Posted by Marius Oberholster on Monday, September 23, 2013 Under: Quick Blog Tutorial
Hey all!

I was given this assignment and I did not know how to approach this. I had an idea of how I would've like to do it, but that didn't workout at all the way I wanted it to. What am I talking about? Check this out first and I'll tell you:


(Click image to see animation; opens to new tab in FireFox)

That's right!! You can make rain drops have a splash in Blender without having reactor particles. How? Dynamic paint!
Unfortunately, this is a feature that is a bit much for an easy QBT, so for those who don't know this feature, see Andrew's tutorial on making rain on a wet road, using this feature.

Now, for those who know a bit about this, let's continue. Set up a scene like Andrew's (basic surface for rain to fall on, raim emitter, canvas, brushes, etc).
Now, baking a second set of images, like the one Andrew made to simulate the splash, but this time make it's fade a lot quicker and give it a bit more surface area (in other words, make the particle brush area a bit bigger). This will tell our particles when and where to splash out.

Set up a new particle system on your surface (that receives the rain) and give it's velocity a bit of a random factor, so it sends particles in various directions (under Velocity), not just in straight lines along the local Z-axis. Give it a very short life-span of maybe 10 frames and add to the particle system an image texture (just click from the active particle system to the texture tab).
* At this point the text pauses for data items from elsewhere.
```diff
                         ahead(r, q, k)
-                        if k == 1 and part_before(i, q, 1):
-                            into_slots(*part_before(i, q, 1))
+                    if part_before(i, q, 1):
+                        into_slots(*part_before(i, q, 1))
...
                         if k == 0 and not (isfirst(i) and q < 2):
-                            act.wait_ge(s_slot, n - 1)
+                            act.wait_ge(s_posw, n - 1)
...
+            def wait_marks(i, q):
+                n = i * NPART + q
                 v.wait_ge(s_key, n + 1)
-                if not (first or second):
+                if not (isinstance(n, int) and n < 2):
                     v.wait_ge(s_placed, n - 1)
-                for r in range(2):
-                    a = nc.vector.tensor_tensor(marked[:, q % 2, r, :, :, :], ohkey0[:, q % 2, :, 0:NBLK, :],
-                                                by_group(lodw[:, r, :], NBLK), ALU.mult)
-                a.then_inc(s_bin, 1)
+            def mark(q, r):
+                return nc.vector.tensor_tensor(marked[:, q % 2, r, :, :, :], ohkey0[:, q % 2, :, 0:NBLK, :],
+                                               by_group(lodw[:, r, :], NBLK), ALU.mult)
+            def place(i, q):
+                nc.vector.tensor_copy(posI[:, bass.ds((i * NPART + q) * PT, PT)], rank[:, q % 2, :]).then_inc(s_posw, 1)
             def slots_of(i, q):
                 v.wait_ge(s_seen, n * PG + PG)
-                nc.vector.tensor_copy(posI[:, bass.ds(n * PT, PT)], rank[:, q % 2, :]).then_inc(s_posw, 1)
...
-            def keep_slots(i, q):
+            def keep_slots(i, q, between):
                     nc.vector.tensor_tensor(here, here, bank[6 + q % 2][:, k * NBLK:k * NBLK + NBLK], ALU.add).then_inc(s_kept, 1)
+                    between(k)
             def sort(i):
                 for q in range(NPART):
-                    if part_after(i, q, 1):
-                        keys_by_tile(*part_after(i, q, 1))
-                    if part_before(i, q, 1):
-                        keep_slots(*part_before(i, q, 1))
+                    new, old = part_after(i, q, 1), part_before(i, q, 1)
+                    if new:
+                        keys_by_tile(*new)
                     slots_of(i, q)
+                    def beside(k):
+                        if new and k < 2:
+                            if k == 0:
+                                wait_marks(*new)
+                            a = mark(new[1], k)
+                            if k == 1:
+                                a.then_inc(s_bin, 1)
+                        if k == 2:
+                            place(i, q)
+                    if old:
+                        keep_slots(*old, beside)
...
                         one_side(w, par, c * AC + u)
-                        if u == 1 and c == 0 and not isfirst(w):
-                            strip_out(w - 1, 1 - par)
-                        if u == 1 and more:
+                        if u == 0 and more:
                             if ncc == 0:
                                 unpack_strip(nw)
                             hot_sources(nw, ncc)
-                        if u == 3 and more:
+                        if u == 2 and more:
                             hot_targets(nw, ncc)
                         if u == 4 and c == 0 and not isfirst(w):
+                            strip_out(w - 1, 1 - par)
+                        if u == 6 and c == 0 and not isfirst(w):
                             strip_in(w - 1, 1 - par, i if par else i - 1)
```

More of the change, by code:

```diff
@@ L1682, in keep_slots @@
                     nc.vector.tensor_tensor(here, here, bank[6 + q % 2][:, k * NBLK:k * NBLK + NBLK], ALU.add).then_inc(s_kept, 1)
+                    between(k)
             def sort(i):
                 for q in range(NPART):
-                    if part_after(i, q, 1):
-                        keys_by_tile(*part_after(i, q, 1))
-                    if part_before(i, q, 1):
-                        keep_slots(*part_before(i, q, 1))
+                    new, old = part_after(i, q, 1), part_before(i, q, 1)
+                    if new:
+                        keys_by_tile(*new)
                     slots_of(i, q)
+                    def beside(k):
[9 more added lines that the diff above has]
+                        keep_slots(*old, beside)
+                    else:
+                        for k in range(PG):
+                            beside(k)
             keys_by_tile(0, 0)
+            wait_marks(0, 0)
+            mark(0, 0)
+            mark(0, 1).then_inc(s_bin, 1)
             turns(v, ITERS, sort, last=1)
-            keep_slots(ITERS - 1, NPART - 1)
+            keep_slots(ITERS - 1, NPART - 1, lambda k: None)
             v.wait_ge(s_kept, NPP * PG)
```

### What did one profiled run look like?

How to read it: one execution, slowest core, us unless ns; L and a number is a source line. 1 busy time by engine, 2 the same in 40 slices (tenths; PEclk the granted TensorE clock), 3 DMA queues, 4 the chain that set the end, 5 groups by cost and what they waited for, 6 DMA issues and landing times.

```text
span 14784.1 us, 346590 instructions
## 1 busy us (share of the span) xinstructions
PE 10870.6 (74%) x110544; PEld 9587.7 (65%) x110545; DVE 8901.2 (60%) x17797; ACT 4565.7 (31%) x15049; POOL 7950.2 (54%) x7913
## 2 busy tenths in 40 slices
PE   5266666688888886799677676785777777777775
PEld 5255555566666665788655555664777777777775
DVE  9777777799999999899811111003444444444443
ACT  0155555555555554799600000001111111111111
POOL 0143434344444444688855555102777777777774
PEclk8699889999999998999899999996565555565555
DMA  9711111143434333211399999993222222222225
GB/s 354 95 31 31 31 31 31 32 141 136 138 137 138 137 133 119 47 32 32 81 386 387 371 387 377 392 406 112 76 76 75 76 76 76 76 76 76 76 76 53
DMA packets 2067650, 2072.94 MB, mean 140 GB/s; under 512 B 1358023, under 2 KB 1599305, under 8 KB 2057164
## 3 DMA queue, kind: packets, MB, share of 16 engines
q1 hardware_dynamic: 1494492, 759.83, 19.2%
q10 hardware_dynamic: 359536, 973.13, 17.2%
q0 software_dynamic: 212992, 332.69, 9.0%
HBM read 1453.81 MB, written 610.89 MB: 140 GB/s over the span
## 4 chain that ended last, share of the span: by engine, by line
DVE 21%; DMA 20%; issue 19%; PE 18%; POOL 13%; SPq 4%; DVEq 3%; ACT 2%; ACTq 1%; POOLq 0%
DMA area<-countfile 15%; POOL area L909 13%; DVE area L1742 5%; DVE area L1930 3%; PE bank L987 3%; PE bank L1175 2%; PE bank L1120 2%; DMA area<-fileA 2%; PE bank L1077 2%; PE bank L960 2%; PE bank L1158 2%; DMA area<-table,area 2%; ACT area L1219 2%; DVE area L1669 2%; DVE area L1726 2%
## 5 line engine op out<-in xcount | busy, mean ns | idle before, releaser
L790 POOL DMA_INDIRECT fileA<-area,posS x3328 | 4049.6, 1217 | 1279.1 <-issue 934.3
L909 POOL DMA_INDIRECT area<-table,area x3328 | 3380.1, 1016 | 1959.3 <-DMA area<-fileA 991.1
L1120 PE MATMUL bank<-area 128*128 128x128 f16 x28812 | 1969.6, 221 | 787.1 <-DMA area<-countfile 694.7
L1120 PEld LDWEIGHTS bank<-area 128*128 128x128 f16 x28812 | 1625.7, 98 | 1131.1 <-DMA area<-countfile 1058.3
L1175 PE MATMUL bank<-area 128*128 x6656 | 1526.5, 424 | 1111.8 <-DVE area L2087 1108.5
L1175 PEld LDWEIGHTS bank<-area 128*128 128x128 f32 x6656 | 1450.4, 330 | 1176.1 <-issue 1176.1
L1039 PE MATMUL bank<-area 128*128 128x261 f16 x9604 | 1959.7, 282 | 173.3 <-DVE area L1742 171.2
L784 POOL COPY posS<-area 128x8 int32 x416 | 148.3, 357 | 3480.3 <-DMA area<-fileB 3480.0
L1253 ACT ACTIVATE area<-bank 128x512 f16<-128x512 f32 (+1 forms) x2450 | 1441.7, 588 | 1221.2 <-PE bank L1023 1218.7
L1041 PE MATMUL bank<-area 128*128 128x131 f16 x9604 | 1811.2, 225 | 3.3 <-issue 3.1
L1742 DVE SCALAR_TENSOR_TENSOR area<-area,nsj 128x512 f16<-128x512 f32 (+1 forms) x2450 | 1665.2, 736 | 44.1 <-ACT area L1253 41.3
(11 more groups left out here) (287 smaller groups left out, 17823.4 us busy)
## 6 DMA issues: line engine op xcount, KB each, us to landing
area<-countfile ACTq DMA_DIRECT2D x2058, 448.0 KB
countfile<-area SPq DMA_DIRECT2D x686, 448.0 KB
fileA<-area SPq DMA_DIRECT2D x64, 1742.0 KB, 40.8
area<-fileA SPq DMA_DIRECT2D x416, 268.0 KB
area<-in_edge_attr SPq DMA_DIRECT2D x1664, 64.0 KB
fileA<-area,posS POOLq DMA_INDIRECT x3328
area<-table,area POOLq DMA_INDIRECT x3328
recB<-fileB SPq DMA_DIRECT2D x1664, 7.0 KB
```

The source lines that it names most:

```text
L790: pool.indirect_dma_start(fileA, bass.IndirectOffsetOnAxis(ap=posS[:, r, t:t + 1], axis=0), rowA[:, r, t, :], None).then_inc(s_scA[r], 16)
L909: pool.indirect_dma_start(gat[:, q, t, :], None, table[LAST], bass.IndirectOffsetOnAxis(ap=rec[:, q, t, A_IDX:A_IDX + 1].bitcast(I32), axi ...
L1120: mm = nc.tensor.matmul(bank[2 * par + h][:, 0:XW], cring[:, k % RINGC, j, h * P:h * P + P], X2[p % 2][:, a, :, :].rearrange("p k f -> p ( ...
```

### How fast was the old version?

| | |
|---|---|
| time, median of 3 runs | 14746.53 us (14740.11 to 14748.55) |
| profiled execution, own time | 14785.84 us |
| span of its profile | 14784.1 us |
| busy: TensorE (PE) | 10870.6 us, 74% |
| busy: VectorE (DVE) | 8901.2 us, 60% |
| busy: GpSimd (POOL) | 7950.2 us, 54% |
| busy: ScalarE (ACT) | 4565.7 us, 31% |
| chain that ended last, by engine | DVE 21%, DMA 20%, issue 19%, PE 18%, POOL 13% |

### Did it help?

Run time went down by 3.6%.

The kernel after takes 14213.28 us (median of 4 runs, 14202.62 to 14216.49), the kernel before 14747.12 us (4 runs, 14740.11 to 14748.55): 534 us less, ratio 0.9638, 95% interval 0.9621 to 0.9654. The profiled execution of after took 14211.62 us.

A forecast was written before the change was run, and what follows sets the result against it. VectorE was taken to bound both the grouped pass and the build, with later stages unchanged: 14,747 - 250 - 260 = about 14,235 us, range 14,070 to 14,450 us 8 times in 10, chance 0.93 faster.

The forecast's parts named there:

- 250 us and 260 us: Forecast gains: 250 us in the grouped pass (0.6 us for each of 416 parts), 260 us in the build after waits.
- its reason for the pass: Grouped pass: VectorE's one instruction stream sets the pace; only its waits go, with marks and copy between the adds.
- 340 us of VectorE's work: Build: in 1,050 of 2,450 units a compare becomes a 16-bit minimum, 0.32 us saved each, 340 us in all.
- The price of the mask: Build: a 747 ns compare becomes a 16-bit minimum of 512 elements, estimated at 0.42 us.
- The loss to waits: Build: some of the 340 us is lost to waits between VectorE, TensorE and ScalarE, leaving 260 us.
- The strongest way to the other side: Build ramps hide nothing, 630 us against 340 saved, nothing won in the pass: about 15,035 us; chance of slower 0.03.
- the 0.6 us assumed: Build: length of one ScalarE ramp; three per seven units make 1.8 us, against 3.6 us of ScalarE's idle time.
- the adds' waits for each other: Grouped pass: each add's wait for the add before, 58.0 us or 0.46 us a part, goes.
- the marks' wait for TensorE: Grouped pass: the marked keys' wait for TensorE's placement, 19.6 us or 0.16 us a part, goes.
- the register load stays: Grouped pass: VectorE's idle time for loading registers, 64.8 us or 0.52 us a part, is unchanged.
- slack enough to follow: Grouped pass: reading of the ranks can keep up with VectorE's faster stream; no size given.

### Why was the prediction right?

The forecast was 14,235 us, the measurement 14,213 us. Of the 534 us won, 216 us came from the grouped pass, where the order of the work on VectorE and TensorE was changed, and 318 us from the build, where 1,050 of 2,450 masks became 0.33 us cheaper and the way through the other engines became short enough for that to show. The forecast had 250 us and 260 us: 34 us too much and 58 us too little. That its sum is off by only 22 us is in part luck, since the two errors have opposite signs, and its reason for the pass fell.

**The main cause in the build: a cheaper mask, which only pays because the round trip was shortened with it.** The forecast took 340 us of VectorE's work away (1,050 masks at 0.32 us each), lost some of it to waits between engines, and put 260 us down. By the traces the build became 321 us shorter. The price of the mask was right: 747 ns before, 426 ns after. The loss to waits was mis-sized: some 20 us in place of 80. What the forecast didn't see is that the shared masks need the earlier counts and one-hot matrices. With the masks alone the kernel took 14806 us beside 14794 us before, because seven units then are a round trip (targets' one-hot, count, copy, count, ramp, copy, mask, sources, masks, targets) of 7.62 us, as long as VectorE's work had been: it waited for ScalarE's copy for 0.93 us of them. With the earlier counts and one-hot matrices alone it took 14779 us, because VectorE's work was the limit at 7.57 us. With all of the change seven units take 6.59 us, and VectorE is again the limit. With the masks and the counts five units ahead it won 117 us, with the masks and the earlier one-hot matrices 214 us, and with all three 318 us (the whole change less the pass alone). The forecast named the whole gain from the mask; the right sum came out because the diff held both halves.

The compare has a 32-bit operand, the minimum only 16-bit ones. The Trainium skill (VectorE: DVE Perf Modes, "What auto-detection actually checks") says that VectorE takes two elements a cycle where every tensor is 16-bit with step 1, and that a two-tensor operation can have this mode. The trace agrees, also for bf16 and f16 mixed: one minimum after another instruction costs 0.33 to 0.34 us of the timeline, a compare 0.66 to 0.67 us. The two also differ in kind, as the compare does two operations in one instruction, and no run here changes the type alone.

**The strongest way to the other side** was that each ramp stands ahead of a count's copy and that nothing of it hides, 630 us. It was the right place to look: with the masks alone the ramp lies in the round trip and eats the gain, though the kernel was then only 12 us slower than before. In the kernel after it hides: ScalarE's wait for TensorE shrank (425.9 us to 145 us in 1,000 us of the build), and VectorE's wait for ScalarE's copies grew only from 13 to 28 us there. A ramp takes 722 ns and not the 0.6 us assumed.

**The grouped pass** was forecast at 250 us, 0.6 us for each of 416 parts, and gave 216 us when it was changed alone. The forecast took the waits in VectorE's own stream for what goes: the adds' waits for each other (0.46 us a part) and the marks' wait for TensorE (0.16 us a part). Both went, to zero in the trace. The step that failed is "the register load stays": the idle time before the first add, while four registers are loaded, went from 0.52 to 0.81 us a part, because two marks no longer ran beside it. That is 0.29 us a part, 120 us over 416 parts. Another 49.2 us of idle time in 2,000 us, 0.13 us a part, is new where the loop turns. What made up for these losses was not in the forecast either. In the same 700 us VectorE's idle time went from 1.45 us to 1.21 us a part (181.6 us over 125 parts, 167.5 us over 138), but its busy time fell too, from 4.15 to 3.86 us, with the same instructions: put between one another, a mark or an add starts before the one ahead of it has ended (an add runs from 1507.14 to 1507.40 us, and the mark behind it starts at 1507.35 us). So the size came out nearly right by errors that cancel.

Here is where you apply the second image sequence we baked.

Only set it to influence the lifetime of the particles. Setting it to density selects only a single frame and emits only from that frame's values.

Go back into your particle settings and set your amount of particles to about 1,000,000. This is to make sure you have enough particles per splash. Since our density influence doesn't work, this means even distribution over the surface and therefore less per particle collision; thus we need a higher amount of particles.

Working speed tip: Set your particle systems' display settings to be a point and not the final rendered result. It saves you hugely on speed. A good idea is to set the mesh's size to the particle, before boosting the value above 1000 particles.

Now, bake your particle system and set your render settings and see what result you get from the particles. They should now splash out wherever your brush system hits, like the above animation.

So, to recap:
- Similar scene to Andrew's, so you have a surface to receive rain and one that emits the rain
- Bake the rain particles
- Set up dynamic paint so you have around 3 systems baked to image sequences:
> Waves (form ripples in this instance)
> Paint (where the rain hits and a white dot remains for a few frames)
> Paint (larger particles than the previous, but remains for fewer frames)
- Apply the last paint system to the particles you want to use for the splashes, only on lifetime influence
- Bake the splash particles
- Apply your meshes to the particles
- Playback the animation (may be slow due to the amount of particles used)

Don't forget to share this! Don't be shy to share on Facebook what you made with this in the post's comment section!

PS, this should work in Cycles Render too.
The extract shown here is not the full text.